Много ли определяется в нашем городе его провинциальностью?
– Я бы на ваш вопрос задался другим вопросом. Кто проводит границы между центром и периферией, между метрополией и провинцией? Кто заставляет нас мыслить подобным разделением? Думаю, что такие границы всегда проводит центр. Периферия – это всегда логика центра, и когда человек говорит «я провинциал», он подчиняется этой логике. Любой центр сегодня провинциален. Провинция накрыла все центры мира, и это началось не вчера. Когда Родченко приезжает в Париж в 20-е годы, то именно в разрушенной России он видит центр, где формируется искусство, а Париж ему кажется провинциальным. Современный мир охвачен процессами глобальной экономики. Те, кто мыслит оппозицией «центр – периферия», мыслят стереотипическими категориями. Провинция-то есть точно, но никто не знает, где центр. Провинция – зона униженной социальности. Это та зона, где ты не получаешь зарплату, где до тебя не доходят какие-то эффекты культурной жизни, – это пространство, где жизнь сама себя обеспечивает и до нее не доходят цивилизованные моменты.

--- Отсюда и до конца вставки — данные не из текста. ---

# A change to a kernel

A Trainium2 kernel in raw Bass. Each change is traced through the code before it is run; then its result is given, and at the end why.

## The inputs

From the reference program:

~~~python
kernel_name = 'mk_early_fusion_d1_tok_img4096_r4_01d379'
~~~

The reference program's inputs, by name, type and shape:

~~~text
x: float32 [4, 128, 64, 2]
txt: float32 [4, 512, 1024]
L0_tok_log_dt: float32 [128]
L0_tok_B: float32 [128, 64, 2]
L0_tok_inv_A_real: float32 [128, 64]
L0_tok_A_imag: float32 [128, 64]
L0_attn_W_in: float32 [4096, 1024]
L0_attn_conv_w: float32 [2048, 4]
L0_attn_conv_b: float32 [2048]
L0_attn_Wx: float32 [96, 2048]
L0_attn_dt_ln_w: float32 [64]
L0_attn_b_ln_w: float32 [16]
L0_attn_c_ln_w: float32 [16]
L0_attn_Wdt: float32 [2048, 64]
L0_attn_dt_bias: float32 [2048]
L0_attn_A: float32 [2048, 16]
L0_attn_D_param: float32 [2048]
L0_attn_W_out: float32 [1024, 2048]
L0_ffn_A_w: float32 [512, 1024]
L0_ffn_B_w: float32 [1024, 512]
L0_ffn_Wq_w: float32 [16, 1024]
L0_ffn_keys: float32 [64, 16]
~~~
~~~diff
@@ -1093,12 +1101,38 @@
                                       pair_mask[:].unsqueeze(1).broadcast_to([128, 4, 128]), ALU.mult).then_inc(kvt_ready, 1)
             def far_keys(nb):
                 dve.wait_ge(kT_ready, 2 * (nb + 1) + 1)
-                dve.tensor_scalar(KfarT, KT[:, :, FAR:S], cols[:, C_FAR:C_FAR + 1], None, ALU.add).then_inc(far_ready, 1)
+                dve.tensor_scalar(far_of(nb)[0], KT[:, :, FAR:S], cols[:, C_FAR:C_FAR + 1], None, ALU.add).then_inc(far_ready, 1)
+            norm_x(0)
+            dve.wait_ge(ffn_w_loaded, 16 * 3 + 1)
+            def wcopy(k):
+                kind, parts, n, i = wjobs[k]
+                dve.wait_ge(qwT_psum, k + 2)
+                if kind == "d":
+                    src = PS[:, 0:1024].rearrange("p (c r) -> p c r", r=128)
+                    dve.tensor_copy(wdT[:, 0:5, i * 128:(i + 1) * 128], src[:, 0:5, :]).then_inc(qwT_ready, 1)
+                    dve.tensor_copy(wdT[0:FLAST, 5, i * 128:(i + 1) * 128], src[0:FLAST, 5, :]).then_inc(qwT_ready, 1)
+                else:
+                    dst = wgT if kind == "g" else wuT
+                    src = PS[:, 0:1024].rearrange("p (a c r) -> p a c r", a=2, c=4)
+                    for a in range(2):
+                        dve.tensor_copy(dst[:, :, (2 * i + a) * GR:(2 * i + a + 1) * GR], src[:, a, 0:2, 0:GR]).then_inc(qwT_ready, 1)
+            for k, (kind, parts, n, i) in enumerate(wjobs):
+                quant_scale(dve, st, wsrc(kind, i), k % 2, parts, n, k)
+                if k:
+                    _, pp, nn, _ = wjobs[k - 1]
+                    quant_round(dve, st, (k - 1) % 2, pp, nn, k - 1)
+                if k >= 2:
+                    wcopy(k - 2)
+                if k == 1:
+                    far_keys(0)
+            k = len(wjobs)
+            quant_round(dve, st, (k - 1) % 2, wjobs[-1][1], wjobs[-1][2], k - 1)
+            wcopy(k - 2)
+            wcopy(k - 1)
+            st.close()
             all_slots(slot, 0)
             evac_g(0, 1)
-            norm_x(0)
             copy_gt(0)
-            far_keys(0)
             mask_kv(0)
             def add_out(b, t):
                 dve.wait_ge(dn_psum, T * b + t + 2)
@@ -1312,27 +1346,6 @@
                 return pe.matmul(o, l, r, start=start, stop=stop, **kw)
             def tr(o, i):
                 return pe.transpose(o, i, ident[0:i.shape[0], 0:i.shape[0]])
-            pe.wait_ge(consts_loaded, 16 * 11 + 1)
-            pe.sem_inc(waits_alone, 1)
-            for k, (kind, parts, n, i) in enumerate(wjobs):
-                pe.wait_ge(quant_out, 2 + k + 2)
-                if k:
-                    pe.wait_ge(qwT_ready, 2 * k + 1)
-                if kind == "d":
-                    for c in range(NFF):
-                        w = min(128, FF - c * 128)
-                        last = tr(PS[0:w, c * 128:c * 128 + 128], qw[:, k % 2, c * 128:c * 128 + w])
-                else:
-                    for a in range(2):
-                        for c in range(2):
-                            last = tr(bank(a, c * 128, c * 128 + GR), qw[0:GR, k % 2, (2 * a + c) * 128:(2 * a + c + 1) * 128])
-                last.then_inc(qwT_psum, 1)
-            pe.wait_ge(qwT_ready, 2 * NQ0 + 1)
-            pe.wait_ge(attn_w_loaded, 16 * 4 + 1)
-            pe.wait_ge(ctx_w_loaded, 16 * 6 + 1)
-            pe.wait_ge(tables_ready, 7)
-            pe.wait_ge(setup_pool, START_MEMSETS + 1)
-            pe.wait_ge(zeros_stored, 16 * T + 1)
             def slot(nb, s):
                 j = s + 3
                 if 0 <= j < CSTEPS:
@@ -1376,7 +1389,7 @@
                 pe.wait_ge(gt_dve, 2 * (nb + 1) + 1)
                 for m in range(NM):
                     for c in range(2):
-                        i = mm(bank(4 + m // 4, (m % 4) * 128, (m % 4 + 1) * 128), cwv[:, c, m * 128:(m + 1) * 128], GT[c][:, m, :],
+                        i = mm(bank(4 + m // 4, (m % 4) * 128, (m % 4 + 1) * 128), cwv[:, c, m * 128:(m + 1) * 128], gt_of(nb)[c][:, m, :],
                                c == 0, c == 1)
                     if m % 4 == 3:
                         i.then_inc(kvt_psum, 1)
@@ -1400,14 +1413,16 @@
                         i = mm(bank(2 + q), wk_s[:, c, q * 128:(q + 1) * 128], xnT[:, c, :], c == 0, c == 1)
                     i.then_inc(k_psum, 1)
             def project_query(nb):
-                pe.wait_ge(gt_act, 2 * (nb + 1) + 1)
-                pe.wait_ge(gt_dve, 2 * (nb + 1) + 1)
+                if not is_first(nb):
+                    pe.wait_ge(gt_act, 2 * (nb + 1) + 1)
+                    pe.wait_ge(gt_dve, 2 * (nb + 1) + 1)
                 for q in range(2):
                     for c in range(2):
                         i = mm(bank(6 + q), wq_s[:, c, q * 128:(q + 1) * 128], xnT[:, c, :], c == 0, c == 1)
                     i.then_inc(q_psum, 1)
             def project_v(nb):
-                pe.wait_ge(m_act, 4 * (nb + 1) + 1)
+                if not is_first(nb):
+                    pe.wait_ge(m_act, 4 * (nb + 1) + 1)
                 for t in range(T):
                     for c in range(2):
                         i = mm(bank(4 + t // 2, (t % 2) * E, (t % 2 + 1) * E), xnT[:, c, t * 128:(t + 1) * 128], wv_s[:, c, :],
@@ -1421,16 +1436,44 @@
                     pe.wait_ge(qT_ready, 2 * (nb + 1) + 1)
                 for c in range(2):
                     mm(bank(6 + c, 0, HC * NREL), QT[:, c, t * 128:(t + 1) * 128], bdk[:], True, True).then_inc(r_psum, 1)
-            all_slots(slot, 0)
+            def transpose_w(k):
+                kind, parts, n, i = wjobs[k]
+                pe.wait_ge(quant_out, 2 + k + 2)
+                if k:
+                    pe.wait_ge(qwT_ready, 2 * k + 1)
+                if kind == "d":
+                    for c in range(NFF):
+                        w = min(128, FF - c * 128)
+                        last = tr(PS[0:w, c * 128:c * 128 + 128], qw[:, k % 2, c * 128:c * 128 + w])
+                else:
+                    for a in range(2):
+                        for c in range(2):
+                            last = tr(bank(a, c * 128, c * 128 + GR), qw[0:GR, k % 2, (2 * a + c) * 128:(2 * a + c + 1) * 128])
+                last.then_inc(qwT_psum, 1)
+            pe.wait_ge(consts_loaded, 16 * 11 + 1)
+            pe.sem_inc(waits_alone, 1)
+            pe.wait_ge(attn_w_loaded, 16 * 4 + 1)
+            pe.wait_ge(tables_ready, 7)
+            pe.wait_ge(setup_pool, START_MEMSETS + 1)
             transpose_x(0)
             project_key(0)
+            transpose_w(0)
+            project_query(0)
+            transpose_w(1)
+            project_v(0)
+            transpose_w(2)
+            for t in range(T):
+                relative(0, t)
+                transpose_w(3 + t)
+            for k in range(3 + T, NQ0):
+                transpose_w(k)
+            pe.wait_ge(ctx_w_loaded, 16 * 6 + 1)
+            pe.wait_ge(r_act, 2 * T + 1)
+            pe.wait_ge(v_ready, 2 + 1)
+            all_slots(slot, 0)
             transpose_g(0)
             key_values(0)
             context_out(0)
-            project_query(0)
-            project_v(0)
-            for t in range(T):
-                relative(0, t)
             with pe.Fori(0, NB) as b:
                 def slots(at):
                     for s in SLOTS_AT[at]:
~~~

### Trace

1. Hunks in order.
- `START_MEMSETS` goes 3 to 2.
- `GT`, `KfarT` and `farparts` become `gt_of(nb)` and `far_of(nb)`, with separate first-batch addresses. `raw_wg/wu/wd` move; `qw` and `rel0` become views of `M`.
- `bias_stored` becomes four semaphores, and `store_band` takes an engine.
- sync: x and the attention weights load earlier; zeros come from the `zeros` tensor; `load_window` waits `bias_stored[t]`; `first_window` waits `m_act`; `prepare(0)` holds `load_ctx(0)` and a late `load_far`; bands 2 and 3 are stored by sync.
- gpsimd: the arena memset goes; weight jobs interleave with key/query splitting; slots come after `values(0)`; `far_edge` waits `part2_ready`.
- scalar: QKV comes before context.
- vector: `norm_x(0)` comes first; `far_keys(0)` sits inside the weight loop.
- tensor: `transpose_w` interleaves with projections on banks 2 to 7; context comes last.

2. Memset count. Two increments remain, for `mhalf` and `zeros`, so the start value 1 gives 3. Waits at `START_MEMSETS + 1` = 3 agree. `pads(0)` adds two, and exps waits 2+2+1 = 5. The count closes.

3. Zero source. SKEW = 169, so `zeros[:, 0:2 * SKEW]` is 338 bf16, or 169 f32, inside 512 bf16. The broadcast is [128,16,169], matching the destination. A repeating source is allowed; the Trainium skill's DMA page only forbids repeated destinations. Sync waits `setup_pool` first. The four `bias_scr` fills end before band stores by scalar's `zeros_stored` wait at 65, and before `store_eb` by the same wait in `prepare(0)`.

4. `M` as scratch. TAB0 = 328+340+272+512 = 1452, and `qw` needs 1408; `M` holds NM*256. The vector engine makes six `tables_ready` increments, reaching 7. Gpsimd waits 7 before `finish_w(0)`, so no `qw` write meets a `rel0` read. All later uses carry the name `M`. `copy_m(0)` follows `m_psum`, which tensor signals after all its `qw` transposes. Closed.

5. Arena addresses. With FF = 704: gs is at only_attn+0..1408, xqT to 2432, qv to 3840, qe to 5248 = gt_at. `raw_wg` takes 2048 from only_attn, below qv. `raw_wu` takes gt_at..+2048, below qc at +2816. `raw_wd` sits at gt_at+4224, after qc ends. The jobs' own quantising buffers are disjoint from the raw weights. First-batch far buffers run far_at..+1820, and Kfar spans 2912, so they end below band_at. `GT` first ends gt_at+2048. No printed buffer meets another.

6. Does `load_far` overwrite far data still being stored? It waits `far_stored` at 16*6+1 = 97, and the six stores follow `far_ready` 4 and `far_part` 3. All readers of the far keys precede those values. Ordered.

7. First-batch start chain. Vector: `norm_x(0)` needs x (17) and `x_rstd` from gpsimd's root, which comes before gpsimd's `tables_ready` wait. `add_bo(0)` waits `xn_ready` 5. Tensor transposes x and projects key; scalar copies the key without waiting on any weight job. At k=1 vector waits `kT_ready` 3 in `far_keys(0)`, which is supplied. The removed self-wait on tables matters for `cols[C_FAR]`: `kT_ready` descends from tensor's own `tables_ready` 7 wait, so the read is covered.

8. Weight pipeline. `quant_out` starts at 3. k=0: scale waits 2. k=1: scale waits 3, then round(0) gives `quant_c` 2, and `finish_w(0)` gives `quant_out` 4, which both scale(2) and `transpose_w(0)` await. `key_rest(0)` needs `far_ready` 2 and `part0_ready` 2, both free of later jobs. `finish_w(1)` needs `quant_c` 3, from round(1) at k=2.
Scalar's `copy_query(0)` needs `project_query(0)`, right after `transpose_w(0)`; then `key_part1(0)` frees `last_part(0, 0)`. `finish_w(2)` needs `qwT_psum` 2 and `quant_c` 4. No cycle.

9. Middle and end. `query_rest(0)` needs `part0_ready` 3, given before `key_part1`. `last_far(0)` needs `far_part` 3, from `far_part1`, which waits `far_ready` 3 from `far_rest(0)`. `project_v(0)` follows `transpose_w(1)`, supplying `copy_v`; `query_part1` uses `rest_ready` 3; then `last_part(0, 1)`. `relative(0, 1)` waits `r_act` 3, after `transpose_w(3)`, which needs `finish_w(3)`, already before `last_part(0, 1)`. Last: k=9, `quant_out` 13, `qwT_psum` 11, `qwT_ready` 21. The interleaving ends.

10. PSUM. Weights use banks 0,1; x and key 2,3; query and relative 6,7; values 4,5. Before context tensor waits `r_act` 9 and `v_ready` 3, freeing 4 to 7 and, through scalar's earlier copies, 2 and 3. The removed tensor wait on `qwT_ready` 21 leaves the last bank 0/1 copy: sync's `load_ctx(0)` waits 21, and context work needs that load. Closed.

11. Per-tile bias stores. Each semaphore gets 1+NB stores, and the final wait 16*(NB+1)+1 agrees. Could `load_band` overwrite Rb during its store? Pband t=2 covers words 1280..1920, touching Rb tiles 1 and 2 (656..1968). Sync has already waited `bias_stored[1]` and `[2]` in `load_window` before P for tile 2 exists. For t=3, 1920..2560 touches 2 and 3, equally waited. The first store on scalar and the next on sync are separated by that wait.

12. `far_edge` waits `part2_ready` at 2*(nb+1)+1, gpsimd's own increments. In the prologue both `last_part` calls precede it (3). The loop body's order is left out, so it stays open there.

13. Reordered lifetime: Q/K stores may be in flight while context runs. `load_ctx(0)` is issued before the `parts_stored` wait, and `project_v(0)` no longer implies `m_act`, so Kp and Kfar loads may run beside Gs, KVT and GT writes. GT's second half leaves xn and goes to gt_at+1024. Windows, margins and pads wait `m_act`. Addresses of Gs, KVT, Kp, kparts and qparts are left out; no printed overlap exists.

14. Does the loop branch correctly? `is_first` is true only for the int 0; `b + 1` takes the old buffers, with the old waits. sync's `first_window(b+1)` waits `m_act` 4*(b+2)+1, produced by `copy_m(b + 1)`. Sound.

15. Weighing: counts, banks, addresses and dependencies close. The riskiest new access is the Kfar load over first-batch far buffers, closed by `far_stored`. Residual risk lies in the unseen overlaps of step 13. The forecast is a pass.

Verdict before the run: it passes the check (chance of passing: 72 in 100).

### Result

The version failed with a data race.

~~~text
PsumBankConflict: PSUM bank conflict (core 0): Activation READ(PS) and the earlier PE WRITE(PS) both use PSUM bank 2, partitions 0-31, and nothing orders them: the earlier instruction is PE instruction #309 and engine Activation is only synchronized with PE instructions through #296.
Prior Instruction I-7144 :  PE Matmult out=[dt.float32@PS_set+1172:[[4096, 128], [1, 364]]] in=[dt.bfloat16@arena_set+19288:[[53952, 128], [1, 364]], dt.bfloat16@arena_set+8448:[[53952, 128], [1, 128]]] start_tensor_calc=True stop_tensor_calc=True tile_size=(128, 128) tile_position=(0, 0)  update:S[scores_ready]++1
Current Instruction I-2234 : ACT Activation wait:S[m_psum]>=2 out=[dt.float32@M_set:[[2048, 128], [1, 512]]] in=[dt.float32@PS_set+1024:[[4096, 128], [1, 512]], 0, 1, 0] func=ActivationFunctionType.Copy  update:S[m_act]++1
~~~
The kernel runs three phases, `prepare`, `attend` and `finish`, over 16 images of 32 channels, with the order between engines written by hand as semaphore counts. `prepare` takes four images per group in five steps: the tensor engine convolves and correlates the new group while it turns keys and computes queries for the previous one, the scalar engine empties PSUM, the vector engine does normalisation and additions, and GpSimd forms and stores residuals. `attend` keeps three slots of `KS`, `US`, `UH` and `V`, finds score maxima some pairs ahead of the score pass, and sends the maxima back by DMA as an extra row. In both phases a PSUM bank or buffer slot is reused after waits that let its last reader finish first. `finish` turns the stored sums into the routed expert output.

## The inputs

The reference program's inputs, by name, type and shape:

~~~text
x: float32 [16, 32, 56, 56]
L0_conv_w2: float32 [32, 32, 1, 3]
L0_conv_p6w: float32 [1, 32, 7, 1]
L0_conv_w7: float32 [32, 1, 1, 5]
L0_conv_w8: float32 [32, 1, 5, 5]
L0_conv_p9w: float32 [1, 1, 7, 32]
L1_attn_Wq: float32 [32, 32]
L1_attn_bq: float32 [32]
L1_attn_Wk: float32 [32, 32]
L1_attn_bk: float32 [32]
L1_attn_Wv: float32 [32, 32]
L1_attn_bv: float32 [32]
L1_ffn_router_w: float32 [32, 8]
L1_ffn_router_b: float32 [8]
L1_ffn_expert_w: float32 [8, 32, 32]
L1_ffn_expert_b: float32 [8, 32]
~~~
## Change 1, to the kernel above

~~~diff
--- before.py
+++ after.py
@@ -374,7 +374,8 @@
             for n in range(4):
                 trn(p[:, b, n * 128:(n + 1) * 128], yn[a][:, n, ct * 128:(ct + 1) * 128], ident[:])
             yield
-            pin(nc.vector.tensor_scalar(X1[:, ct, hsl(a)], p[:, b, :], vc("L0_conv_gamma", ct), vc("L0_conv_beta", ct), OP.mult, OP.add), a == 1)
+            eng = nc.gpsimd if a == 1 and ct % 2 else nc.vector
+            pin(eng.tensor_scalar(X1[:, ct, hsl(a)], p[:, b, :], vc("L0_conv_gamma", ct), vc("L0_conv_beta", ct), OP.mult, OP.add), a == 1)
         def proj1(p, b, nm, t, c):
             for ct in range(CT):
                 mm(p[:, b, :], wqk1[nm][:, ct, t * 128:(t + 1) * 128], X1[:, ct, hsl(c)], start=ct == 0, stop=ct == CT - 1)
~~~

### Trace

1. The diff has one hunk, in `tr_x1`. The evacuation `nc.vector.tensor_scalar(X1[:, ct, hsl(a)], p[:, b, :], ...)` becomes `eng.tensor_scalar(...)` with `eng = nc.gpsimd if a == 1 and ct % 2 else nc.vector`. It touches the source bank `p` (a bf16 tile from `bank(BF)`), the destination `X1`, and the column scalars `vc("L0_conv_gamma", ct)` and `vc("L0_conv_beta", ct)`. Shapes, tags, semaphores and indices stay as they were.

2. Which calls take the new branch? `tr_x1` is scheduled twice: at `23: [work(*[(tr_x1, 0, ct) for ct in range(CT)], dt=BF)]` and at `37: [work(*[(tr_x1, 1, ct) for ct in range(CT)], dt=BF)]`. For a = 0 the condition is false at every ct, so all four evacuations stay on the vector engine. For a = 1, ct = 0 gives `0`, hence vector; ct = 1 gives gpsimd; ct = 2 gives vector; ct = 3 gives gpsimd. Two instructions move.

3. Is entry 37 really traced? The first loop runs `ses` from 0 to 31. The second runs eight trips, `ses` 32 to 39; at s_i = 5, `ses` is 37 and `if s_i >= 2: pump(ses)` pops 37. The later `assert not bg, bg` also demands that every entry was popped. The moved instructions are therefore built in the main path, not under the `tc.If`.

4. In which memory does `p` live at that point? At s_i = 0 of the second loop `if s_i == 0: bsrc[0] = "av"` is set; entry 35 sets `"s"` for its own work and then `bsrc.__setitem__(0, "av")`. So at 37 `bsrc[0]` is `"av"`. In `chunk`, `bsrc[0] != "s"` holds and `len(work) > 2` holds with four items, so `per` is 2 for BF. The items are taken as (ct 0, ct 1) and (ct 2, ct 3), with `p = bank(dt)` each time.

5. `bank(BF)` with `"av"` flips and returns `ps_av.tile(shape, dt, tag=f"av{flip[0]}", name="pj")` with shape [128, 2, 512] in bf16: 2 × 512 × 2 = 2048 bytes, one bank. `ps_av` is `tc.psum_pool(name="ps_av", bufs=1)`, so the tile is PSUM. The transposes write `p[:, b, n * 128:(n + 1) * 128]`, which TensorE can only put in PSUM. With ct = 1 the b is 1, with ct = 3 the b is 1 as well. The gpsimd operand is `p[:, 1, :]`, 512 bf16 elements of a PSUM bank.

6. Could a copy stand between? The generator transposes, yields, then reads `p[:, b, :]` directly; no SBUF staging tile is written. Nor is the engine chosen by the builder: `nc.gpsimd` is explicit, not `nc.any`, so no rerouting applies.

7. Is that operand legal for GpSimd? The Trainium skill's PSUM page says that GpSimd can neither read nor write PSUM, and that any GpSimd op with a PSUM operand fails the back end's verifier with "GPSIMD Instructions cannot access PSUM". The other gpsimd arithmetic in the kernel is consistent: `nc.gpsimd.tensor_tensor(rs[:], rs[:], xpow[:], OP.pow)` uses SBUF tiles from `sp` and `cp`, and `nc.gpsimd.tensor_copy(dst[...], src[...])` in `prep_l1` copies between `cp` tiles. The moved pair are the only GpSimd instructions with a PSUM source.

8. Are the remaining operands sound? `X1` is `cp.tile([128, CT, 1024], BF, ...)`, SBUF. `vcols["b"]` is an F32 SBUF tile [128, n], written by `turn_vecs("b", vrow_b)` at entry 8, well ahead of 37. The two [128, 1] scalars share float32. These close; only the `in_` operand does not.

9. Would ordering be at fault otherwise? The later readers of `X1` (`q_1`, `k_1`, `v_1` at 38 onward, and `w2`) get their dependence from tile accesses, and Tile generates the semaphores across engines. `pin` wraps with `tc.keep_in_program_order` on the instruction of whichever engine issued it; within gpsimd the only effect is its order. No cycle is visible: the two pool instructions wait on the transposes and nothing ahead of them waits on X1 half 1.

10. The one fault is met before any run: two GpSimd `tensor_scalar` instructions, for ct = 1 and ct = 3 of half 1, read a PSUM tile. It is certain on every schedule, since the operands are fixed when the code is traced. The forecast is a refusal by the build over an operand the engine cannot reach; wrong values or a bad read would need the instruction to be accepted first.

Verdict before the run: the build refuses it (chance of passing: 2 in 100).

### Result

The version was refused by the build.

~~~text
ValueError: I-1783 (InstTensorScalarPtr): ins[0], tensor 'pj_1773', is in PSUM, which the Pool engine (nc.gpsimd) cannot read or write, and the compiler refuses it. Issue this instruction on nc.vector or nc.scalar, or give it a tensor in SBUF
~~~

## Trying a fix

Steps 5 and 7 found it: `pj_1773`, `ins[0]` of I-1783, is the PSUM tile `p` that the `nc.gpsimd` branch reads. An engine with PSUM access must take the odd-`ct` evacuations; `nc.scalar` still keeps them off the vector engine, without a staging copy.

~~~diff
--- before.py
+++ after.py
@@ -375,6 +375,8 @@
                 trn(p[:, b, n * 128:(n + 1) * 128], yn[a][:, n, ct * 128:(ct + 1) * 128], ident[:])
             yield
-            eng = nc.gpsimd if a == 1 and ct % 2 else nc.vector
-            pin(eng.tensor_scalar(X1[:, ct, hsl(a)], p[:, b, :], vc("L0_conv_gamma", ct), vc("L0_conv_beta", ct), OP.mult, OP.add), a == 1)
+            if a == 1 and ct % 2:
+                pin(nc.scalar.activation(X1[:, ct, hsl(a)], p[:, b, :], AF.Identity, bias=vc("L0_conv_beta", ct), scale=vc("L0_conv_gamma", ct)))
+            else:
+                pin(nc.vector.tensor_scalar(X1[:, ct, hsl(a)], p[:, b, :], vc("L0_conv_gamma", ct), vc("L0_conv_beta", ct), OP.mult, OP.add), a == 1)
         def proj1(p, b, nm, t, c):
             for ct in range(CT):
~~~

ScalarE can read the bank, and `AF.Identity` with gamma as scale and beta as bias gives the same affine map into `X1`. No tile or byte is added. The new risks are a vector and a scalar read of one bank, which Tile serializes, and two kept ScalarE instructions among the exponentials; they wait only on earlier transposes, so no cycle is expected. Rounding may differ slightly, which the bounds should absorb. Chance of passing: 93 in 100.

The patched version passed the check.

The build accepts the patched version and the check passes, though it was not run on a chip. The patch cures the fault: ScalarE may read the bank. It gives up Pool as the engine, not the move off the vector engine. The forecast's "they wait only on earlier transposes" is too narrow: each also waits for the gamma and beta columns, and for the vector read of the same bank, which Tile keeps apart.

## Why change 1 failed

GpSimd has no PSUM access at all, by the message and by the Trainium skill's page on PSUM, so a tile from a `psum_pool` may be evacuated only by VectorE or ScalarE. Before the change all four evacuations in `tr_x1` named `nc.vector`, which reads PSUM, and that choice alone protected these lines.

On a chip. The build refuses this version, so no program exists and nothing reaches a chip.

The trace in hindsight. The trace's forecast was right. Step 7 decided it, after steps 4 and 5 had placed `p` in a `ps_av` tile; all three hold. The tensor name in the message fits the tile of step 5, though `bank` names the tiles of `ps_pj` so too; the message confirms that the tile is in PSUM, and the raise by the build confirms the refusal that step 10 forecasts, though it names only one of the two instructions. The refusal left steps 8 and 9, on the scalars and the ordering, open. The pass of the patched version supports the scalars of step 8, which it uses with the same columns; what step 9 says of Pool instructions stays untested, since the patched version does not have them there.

То есть это форма существования, параллельная глобальной экономике и глобальной цивилизации. Но вопрос – где центр у этой цивилизации. Он открыт – этого центра нет. Сегодня есть только стратегия внутри современного искусства, назначающая одно пространство своим центром, стратегия внутри моды, выбирающая другой центр, или, скажем, бизнес-стратегия. Центр выбирается по принципу присутствия глобальной экономики мира, а провинция есть просто синоним жизни.
Можно ли сказать, что Пермь была однажды выбрана центром одной из стратегий внутри искусства?
– Сегодня современное искусство является частью большой корпорации. Оно используется в коммерческих, политических и прочих целях. В целом искусство из нашего мира ушло. Окончательно. Оно есть в музеях и галереях, но оно не выполняет ни одной функции из тех, которые на него были когда-то возложены. Искусство скорее преследует коммерческие, организационные цели, как, например, организация публики в музеях. Под предлогом того, что есть нечто, от чего мы должны испытать сильное удовольствие, извлекается прибыль – это просто коммерция. Музейная индустрия хранит искусство прошлого. Есть другой бизнес – это современное искусство, для которого еще нет места в музее, но есть пространство современного рынка – аукционы, биеннале и так далее. Оно тоже действует исключительно по экономической модели. Отклонение – это как раз то, что старается не быть искусством в своем действии: под видом искусства как раз показывает, что оно уже давным-давно не искусство. Поэтому не стоит переживать о том, что искусство до вас не дошло. Вы более свободны. Вы можете не участвовать в том безобразии, которое творится в современном мире в его отношении.